Symantec Corp. is learning the hard way that rapid turnover in the executive ranks can be expensive.
The world’s largest developer of security software has churned through four chief executive officers in the past five years as it adapts to an industry that’s vastly different from the antivirus-software business it helped pioneer. As a result, Symantec has spent at least $127 million on exit packages for departing senior managers and replacement awards for new ones --- about equal to the combined reported pay given to the CEOs of rivals Palo Alto Networks Inc. and FireEye Inc. over that span, data compiled by Bloomberg show.
Symantec shareholders still managed to thrive throughout the management upheaval, starting with the ouster of CEO Enrique Salem in July 2012. The stock has since returned 223 percent, including reinvested dividends, compared with the 137 percent advance for the 68-company S&P 500 Information Technology Index.

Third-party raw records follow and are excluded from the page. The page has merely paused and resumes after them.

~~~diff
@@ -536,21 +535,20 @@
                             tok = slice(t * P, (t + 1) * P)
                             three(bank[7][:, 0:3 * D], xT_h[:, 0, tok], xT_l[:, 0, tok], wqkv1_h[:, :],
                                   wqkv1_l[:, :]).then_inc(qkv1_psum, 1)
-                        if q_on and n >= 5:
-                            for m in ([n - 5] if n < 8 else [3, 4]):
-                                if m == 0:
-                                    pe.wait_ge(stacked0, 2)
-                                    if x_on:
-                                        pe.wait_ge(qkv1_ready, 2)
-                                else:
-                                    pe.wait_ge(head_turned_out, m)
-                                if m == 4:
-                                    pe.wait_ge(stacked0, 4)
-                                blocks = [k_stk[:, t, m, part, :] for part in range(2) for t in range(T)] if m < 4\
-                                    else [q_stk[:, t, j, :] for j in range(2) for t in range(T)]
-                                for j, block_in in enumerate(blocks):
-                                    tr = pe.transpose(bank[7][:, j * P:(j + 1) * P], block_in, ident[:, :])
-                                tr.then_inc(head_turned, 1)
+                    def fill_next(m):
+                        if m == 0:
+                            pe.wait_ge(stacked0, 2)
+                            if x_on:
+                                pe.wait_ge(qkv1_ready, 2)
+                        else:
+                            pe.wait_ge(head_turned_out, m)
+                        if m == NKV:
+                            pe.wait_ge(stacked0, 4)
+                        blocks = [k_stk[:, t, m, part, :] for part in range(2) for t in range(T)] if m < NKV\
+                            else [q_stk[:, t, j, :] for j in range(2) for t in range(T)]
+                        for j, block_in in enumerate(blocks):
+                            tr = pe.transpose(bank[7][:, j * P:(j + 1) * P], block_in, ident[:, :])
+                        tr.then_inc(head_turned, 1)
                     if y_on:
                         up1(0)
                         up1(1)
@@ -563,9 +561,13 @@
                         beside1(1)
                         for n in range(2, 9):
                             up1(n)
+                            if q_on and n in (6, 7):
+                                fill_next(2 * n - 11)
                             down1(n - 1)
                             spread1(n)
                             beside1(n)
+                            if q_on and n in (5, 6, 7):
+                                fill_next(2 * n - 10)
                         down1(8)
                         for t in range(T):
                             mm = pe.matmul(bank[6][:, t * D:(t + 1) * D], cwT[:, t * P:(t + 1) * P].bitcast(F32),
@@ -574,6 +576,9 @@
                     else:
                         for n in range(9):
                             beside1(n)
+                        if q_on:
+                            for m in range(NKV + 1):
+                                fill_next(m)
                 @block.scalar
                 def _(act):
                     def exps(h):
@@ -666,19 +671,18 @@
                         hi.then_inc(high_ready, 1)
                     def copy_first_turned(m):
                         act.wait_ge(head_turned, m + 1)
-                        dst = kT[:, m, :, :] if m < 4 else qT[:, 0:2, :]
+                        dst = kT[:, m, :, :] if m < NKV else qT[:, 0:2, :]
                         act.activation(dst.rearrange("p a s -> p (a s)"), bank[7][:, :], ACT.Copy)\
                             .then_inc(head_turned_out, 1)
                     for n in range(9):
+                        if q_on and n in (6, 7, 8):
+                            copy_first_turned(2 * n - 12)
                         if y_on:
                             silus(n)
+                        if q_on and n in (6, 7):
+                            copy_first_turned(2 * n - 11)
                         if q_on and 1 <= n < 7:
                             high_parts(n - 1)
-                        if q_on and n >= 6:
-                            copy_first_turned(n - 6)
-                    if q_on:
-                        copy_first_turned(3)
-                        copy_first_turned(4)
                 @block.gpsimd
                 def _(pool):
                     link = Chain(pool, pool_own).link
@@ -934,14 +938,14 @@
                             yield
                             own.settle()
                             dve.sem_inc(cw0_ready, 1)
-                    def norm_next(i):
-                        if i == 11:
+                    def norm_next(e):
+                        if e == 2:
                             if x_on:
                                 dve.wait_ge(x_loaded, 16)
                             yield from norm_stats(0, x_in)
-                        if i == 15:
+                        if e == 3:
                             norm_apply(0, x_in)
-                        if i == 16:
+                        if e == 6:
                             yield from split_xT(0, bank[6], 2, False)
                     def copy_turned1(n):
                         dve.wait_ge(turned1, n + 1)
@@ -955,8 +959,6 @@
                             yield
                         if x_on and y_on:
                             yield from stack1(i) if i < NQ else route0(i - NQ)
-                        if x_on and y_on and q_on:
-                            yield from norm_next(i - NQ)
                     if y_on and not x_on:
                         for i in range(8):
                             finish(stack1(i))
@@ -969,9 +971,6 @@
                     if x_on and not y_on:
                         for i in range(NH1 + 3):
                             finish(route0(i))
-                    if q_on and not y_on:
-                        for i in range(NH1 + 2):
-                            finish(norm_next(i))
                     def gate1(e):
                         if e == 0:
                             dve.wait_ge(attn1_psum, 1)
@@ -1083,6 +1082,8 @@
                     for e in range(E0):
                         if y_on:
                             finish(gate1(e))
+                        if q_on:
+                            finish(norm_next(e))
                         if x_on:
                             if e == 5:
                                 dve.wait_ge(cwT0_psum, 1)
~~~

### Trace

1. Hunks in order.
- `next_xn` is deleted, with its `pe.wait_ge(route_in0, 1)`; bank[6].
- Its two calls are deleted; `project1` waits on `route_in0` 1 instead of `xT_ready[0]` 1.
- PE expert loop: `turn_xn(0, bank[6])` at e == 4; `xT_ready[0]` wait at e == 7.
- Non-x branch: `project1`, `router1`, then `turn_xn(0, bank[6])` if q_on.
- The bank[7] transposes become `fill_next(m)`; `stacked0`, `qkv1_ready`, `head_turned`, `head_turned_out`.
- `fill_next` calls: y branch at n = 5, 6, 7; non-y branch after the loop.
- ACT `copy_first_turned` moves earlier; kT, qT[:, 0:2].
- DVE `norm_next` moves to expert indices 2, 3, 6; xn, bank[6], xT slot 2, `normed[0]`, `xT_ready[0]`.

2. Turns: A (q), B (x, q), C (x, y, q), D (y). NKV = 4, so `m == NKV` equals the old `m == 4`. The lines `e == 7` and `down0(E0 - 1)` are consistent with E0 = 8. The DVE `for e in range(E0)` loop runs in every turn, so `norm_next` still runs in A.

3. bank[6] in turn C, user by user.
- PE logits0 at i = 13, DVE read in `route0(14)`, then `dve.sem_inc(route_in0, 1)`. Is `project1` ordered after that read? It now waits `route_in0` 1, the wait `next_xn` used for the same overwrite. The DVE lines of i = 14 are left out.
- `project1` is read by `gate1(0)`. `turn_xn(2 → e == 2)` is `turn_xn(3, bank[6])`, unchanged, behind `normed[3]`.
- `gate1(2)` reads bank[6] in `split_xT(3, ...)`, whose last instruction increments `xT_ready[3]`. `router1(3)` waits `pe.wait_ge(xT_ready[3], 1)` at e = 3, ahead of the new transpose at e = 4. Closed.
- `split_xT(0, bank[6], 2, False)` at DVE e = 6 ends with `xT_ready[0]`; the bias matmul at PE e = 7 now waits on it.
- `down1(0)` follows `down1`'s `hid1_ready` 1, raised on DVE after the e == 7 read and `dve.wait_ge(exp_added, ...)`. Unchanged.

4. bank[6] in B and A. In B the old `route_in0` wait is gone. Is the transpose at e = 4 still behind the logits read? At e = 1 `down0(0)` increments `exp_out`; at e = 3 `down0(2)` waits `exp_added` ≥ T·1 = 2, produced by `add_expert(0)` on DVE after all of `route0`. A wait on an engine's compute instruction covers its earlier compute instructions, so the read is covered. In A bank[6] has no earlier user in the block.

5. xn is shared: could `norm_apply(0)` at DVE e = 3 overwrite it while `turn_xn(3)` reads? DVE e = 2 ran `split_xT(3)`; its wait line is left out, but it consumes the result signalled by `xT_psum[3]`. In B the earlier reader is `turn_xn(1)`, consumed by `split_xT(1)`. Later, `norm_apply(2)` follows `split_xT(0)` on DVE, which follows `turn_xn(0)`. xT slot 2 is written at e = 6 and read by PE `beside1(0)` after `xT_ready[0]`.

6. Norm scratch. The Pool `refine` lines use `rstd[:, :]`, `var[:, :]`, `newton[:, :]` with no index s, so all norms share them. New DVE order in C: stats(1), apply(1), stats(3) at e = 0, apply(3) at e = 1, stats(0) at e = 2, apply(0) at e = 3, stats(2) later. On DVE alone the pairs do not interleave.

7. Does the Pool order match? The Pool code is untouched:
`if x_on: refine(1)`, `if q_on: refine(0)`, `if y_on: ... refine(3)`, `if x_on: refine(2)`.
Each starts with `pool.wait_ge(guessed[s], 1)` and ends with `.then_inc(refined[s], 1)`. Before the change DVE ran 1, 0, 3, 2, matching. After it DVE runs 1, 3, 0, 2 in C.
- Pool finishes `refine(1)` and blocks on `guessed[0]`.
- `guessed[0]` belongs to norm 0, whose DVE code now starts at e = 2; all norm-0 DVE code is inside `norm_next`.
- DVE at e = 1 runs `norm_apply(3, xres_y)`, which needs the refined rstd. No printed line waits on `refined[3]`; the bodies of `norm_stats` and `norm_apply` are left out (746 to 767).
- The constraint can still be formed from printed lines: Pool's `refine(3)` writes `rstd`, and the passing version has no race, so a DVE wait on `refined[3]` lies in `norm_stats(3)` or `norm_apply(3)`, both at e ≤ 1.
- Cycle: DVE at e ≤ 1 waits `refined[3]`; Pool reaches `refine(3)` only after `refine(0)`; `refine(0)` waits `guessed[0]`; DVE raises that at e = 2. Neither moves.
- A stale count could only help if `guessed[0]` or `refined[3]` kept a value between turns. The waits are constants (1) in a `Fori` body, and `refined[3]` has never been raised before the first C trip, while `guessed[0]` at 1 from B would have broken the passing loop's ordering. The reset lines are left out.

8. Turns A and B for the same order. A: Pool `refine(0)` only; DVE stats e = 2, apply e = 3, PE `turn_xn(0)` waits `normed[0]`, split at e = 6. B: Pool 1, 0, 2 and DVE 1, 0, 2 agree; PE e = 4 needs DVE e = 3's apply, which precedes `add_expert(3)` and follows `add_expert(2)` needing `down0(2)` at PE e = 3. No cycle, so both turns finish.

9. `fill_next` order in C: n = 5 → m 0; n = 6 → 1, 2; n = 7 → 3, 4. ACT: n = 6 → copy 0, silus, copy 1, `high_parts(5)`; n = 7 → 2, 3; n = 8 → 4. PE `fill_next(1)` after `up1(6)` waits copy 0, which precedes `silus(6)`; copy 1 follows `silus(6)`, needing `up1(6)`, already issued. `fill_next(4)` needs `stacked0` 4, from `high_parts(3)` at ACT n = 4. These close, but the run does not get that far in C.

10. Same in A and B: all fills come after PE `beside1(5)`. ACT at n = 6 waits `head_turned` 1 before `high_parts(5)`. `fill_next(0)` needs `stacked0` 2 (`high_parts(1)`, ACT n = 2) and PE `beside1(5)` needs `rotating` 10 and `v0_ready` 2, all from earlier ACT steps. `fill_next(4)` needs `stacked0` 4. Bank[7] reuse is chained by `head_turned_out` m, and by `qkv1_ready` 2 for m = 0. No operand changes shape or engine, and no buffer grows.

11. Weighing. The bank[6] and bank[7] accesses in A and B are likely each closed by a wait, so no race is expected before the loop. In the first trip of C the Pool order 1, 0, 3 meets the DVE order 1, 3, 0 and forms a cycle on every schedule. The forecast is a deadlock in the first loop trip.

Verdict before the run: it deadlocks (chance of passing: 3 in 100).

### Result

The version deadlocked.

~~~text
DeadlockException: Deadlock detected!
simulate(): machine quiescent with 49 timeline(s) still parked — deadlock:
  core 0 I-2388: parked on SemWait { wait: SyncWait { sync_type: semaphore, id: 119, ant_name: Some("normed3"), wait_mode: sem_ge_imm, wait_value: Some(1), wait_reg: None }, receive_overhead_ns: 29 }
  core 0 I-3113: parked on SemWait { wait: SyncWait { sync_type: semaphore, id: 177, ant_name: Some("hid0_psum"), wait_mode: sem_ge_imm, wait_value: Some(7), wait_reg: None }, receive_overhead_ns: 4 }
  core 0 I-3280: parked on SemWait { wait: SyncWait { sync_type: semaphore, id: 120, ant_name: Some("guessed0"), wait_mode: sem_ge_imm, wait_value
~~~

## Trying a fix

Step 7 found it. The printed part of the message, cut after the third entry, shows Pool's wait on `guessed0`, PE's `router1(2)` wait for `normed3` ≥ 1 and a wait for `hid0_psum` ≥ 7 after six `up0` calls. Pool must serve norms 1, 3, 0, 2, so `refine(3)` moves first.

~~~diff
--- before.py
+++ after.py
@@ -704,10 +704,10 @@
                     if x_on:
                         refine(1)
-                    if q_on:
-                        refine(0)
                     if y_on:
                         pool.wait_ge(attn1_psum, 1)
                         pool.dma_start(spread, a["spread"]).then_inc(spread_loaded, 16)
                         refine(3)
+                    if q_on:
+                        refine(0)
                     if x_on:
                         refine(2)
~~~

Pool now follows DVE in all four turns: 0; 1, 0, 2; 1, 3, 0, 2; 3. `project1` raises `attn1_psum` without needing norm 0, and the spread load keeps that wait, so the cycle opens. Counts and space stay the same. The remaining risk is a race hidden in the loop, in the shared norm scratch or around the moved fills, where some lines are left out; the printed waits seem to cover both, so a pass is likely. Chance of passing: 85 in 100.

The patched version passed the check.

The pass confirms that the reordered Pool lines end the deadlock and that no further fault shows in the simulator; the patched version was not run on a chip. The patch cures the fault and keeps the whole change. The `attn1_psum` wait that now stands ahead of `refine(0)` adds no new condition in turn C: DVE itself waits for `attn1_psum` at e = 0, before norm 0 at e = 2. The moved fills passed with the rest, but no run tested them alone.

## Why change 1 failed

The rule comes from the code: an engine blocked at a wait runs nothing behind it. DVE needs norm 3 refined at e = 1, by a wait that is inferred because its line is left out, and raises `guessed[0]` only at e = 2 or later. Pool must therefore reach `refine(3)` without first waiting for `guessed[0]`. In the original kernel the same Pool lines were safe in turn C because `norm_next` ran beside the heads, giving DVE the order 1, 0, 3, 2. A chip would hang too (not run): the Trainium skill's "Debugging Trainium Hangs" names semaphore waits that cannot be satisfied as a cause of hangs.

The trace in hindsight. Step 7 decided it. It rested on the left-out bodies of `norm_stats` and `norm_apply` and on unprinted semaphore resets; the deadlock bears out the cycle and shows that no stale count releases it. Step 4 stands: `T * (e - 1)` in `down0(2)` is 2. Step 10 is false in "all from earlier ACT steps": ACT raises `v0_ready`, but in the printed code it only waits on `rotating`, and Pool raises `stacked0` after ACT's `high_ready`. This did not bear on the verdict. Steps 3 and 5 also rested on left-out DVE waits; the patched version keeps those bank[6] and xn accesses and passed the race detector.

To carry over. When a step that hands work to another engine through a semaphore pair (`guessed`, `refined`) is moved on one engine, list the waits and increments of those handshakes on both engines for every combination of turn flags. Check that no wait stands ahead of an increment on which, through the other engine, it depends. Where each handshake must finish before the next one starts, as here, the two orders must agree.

Last year, the firm cut 10 percent of its workforce, sold its data-storage business and bought security firm Blue Coat Systems for $4.65 billion.
Blue Coat CEO Greg Clark, Chief Financial Officer Nicholas Noviello and Chief Operating Officer Michael Fey kept their roles at the combined company. Symantec replaced equity awards worth at least $62.9 million that the three executives were granted before the deal was completed, according to a July 25 regulatory filing. Most of the awards are tied to performance measures, such as adjusted operating income, and the number of shares to be paid out can increase if targets are exceeded.
“Symantec’s executive compensation model is performance-based and aligns with shareholder interests by ensuring our management team is focused on delivering outstanding performance and generating shareholder value,” the Mountain View, California-based firm said in an emailed statement. “The company has designed the elements of its executive compensation to ensure that the appropriate incentives were in place to drive strong performance through this period of significant change.”
After they were ousted in 2012 for poor company performance, Salem and two other senior managers, Executive Vice President William Robbins and Group President Janice Chaffin, collected a combined $14.4 million in exit payments.
Salem’s successor, Stephen Bennett, was fired after less than two years as the market for personal computers slumped, sales fell and several other executives left the company. Bennett got a $24.3 million exit package.
In 2014, Michael Brown took charge and oversaw the sale of Symantec’s Veritas data-storage unit, a transaction his predecessors deemed too complex to carry out. Brown, who was replaced by Blue Coat’s Clark last August, and Thomas Seifert, who left his job as CFO in November, collected golden parachutes worth $17 million and $8.16 million, respectively.